The Wikipedia Encyclopedia describes open source as “practices in production and development that promote access to the end product’s sources.” Before the label open source was coined, developers and producers used a variety of phrases to describe the concept. In fact, earlier researchers used a process which is similar to open standards to develop telecommunication network protocols. Characterized by contemporary open source work, this collaborative process led to the birth of the Internet in 1969. Its application to software gained popularity with the emergence of the Internet. It is said that the open source label came out of a strategy session held at Palo Alto, California, in reaction to Netscape’s announcement that it planned to release the source code for its browser Navigator.
The politically correct version is that to clarify a potential confusion caused by the ambiguity of the word “free”, so that the perception of free software is not anti-commercial, the label open source (contributed by Chris Peterson) stuck. The official version is that it was to shed the confrontational attitude that had been associated with free software in the past and sell the idea on pragmatic, business case grounds to the commercial world. Whatever it may be, Netscape listened and released their code as open source under the name of Mozilla. That was the beginning of the contemporary open source movement, whose main champion today allegedly is the Open Source Initiative (“OSI”) which makes and continues to make a case for the open source software to the commercial world. Consequently, we have seen the application of the open source philosophy in other fields including biotechnology. Linus Torvalds, a finnish software engineer who initiated the development of the Linux kernel went as far as saying “the future is open source everything”.
According to the OSI, the case for open source software is simple – free access to read, redistribute and modify the source code of a piece of software results in a rapid shareit for laptop evolutionary process that produces better software. Advocates of open source argue that when programmers can read, redistribute, and modify the source code for a piece of software, the software evolves. People improve it, people adapt it, people fix bugs. And this can happen at a speed that, if one is used to the slow pace of conventional software development, seems astonishing.
However, evangelists of free software have been at pains to clarify that open source software is not synonymous with free software. The philosophy of the open source movement is based on practicality and not ethical considerations while free software is based on freedom, not price. Borrowing from Richard M. Stallman, “free software” and “open source” describe the same category of software, more or less, but say different things about the software, and about values. While the two are not synonymous, both have a common enemy – proprietary software.
Critics of open source say that open source fosters an ambiguity of a different kind, in that it confuses the mere availability of the source code with the freedom to use, modify, and redistribute it. But open source doesn’t just mean access to the source code; the use of open-source software must comply with a number of criteria including as to re-distribution, depending on the license under which it is distributed.
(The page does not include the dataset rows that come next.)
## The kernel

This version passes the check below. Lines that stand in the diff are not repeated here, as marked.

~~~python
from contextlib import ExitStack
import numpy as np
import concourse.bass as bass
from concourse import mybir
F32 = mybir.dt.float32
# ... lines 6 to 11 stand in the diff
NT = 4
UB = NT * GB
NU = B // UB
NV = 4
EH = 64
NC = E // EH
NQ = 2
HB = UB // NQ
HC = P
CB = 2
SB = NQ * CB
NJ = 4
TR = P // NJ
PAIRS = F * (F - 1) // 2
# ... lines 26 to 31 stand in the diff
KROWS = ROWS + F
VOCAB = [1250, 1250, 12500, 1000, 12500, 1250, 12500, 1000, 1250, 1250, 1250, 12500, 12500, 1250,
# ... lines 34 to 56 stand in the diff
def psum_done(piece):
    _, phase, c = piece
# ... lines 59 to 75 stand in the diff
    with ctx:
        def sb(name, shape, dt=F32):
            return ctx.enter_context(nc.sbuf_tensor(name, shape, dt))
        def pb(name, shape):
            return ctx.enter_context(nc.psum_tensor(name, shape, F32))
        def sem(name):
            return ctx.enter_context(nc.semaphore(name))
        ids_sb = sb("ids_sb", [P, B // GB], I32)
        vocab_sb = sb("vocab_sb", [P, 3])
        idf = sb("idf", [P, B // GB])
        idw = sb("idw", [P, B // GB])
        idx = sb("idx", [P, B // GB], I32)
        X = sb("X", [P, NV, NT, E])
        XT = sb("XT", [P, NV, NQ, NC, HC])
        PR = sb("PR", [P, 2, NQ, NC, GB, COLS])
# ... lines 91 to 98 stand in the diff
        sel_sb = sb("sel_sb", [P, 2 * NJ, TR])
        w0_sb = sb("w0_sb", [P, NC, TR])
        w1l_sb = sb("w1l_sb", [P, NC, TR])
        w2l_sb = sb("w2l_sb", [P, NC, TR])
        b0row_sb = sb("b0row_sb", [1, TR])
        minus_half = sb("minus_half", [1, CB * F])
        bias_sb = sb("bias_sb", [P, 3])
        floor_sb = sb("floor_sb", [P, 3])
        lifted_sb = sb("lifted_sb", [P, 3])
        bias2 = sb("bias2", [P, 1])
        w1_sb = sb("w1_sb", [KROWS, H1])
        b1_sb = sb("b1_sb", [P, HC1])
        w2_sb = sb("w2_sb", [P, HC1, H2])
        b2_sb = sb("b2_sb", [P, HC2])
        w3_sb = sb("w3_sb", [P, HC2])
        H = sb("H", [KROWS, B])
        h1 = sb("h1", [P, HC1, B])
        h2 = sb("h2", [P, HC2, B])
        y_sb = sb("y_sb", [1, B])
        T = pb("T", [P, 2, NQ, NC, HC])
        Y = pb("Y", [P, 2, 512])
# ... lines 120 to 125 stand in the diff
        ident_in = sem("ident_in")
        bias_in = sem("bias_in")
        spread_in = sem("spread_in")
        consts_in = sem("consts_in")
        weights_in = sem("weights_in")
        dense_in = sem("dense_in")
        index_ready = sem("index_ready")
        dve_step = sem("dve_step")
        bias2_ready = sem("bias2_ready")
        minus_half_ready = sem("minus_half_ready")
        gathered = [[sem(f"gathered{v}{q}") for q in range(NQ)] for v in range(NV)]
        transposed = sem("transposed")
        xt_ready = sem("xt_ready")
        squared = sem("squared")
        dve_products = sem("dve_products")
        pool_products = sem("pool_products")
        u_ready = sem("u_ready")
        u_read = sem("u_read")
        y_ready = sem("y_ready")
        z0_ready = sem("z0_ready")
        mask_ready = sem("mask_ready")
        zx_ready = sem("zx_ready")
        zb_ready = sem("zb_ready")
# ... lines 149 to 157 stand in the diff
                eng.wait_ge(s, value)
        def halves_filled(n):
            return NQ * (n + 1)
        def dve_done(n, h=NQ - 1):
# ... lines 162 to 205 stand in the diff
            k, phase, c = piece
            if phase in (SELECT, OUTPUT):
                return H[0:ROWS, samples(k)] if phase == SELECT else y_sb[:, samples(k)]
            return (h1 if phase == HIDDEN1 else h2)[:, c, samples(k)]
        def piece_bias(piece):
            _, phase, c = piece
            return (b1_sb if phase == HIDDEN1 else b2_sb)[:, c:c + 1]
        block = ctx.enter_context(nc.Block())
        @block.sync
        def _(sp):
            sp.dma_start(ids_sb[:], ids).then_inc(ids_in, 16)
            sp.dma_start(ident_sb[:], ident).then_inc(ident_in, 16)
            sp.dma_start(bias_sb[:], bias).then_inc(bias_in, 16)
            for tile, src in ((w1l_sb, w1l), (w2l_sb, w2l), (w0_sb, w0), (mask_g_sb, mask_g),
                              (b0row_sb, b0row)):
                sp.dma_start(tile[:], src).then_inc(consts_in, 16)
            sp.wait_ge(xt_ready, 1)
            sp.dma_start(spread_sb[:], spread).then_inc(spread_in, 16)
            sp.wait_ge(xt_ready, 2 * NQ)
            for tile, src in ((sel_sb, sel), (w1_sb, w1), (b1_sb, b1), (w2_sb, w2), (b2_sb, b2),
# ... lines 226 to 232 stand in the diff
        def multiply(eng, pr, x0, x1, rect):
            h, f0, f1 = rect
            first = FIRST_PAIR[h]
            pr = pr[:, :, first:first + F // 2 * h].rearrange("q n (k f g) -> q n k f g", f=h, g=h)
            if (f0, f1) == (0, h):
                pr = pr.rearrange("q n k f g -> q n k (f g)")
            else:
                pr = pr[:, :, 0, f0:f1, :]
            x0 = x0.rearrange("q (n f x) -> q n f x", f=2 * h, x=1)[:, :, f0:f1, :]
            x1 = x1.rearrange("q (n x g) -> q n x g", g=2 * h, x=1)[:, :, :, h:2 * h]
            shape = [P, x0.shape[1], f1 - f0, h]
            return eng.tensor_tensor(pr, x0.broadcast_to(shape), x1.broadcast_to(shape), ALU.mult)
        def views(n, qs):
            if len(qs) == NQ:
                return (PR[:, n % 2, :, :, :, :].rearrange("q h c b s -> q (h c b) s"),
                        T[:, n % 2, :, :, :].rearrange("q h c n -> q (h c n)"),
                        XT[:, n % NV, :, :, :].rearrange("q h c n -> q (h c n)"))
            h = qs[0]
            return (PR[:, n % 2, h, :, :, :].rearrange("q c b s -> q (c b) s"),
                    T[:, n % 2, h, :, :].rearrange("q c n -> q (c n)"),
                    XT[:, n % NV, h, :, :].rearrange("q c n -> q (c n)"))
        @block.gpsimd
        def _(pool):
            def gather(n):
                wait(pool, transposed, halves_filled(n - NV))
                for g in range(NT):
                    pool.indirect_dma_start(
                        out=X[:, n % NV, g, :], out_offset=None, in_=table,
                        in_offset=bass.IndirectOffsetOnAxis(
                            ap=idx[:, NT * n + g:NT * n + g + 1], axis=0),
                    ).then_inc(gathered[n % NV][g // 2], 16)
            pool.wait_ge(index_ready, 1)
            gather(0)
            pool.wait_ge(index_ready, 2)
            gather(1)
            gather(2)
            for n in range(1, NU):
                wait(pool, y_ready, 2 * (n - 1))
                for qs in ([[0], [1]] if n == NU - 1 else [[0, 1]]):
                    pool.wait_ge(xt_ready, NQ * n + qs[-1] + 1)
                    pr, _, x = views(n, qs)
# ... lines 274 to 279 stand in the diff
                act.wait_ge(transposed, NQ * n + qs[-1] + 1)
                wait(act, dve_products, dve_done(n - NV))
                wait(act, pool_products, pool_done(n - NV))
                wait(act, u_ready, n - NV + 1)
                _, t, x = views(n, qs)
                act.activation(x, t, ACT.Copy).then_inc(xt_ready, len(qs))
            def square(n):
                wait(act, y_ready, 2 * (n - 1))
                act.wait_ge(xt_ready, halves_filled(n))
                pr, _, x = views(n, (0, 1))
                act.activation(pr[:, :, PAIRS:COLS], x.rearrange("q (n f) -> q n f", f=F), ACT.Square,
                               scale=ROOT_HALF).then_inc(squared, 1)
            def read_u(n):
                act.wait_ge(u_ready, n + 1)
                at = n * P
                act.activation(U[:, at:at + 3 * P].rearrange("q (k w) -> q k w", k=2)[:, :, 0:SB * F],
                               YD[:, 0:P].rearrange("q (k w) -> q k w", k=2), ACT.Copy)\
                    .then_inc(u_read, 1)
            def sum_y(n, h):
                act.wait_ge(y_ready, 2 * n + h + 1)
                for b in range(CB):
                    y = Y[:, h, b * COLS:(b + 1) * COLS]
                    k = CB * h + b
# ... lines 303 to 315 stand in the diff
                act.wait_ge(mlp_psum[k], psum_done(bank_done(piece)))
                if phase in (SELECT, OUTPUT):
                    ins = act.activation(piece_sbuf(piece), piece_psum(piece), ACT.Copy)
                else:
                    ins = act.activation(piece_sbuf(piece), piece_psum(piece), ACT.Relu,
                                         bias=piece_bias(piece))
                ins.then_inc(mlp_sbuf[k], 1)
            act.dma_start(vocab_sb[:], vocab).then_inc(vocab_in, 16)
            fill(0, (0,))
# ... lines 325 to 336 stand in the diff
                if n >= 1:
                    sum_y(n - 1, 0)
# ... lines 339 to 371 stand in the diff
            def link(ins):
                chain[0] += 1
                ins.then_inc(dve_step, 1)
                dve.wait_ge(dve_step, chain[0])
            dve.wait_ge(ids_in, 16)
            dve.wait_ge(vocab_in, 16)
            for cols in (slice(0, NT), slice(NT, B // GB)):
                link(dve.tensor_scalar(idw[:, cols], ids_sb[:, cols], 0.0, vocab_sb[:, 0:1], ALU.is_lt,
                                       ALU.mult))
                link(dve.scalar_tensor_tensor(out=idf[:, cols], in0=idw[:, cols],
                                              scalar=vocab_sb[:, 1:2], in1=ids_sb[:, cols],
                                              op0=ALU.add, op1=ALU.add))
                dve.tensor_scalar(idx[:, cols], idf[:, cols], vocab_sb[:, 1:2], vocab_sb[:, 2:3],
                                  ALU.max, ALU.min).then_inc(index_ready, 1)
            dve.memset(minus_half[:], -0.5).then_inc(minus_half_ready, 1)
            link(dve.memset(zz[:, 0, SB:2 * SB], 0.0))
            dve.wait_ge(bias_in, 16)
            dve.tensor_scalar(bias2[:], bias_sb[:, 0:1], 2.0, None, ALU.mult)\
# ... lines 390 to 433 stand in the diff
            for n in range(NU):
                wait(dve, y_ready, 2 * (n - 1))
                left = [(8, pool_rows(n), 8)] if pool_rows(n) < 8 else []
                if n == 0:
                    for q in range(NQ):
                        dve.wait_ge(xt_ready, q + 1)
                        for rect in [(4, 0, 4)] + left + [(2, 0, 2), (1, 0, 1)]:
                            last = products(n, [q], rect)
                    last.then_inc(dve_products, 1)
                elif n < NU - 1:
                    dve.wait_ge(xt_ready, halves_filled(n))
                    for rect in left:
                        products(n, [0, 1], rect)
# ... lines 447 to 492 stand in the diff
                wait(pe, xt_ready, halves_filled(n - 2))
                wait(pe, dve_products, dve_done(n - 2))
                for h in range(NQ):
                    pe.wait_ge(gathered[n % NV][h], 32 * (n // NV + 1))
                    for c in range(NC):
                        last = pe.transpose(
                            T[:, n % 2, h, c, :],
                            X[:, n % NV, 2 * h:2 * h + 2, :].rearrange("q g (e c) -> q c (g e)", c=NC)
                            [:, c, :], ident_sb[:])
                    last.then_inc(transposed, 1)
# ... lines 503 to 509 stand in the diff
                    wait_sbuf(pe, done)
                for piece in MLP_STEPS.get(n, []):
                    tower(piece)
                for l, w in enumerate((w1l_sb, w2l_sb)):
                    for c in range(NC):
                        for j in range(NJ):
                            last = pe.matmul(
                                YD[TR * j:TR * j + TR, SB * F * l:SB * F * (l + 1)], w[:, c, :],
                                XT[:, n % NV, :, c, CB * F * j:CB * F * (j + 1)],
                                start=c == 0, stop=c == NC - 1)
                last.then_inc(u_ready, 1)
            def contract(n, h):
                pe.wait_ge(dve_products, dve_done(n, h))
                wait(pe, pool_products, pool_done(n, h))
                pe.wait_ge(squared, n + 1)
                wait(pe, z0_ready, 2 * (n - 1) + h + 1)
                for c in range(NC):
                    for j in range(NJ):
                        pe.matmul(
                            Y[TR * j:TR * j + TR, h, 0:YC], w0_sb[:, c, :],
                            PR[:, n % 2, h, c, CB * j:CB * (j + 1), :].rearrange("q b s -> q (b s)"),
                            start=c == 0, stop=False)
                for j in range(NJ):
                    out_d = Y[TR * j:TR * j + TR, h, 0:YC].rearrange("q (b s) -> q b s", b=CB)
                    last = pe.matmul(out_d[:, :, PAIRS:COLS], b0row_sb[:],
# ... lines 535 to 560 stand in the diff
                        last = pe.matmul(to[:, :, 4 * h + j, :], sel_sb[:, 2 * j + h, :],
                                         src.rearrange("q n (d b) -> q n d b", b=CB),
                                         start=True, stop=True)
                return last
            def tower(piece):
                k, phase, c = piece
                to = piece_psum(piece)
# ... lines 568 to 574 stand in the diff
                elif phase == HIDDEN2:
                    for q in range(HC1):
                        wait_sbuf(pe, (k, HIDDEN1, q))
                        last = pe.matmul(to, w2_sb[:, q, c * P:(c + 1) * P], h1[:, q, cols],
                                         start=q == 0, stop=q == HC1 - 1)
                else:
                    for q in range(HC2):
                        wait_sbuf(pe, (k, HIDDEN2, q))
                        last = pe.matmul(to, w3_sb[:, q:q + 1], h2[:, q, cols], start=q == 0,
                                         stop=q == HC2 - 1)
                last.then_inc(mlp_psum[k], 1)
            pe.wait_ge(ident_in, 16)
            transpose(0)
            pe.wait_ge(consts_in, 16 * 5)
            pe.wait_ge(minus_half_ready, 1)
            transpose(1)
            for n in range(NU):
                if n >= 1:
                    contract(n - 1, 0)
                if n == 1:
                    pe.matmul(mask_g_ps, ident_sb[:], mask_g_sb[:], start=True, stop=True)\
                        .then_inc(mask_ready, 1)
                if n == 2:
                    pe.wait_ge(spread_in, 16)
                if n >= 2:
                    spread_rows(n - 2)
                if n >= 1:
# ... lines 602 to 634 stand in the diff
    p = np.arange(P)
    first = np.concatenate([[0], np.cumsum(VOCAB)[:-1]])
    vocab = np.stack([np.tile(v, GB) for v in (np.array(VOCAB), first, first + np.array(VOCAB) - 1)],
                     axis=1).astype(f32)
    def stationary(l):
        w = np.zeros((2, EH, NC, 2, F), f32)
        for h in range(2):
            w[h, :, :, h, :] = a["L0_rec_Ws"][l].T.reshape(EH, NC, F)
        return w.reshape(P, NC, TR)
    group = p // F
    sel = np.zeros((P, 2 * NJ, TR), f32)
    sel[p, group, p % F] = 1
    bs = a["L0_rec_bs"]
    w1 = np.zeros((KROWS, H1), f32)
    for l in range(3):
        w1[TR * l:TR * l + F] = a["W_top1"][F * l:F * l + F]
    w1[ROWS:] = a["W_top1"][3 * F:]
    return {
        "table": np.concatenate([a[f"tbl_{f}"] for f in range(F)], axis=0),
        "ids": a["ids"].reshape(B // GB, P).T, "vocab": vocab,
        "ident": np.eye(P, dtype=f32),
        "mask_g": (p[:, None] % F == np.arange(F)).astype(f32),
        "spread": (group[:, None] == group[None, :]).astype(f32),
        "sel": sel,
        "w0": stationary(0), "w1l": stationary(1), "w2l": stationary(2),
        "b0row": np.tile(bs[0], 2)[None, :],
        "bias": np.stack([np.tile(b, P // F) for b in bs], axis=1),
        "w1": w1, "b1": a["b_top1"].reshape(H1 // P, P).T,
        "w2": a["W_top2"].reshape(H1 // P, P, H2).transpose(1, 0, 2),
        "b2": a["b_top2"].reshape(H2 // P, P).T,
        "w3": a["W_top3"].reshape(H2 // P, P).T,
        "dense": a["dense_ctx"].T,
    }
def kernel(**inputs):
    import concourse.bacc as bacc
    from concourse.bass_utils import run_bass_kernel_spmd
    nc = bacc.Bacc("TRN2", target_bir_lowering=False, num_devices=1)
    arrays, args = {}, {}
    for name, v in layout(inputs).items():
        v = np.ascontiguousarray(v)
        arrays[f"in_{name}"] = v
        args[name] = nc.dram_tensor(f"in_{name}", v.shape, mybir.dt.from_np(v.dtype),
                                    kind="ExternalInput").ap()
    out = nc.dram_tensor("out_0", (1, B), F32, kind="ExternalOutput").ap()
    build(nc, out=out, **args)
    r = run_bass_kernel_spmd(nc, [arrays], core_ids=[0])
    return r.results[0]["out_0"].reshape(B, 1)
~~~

Different licenses require different criteria. For instance, under the GNU General Public License (GPL) published by the Free Software Foundation (FSF) for licensing free software, any work based on the program or any other derivative work must be licensed as a whole at no charge at all to all third parties under the terms of the GNU GPL, whereas an Apache License does not require derivative works to be open source. You can add your own copyright statement to modifications of a source code under Apache License and provide additional or different license terms and conditions for use, reproduction, or distribution of your modifications, or for any derivative works as a whole, provided your use, reproduction, and distribution of the work otherwise complies with conditions of the Apache License. Similarly, there is no requirement that any derivative work created under an Academic Free License (AFL) or a Berkeley Software Distribution (BSD) License, should be distributed at all, or for free if distributed. Further, any derivative work need not be free and one can charge for it as you would for proprietary software.